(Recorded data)
§ §
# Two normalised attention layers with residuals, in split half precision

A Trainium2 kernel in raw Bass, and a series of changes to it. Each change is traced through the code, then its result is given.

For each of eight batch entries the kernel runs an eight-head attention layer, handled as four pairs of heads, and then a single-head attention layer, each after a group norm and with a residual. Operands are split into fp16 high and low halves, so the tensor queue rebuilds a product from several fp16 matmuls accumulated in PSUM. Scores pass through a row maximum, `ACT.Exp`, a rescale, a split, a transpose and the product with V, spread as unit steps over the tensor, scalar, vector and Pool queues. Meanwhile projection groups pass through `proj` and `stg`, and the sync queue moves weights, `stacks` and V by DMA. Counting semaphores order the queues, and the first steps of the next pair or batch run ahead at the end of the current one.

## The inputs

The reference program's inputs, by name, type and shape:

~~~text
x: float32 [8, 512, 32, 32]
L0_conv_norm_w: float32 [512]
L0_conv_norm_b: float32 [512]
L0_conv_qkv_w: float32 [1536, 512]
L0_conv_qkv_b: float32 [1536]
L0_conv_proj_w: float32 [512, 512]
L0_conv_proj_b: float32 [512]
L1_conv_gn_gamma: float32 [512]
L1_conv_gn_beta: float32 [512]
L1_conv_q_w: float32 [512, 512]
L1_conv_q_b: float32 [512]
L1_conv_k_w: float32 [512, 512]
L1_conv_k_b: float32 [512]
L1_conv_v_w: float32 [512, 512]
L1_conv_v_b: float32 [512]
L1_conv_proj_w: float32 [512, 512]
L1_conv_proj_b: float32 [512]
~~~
§ §
▸ **What is required**: All lines of the data above must be repeated exactly.

▸ **Output of the task**:
# Two normalised attention layers with residuals, in split half precision

A Trainium2 kernel in raw Bass, and a series of changes to it. Each change is traced through the code, then its result is given.

For each of eight batch entries the kernel runs an eight-head attention layer, handled as four pairs of heads, and then a single-head attention layer, each after a group norm and with a residual. Operands are split into fp16 high and low halves, so the tensor queue rebuilds a product from several fp16 matmuls accumulated in PSUM. Scores pass through a row maximum, `ACT.Exp`, a rescale, a split, a transpose and the product with V, spread as unit steps over the tensor, scalar, vector and Pool queues. Meanwhile projection groups pass through `proj` and `stg`, and the sync queue moves weights, `stacks` and V by DMA. Counting semaphores order the queues, and the first steps of the next pair or batch run ahead at the end of the current one.

## The inputs

The reference program's inputs, by name, type and shape:

~~~text
x: float32 [8, 512, 32, 32]
L0_conv_norm_w: float32 [512]
L0_conv_norm_b: float32 [512]
L0_conv_qkv_w: float32 [1536, 512]
L0_conv_qkv_b: float32 [1536]
L0_conv_proj_w: float32 [512, 512]
L0_conv_proj_b: float32 [512]
L1_conv_gn_gamma: float32 [512]
L1_conv_gn_beta: float32 [512]
L1_conv_q_w: float32 [512, 512]
L1_conv_q_b: float32 [512]
L1_conv_k_w: float32 [512, 512]
L1_conv_k_b: float32 [512]
L1_conv_v_w: float32 [512, 512]
L1_conv_v_b: float32 [512]
L1_conv_proj_w: float32 [512, 512]
L1_conv_proj_b: float32 [512]
~~~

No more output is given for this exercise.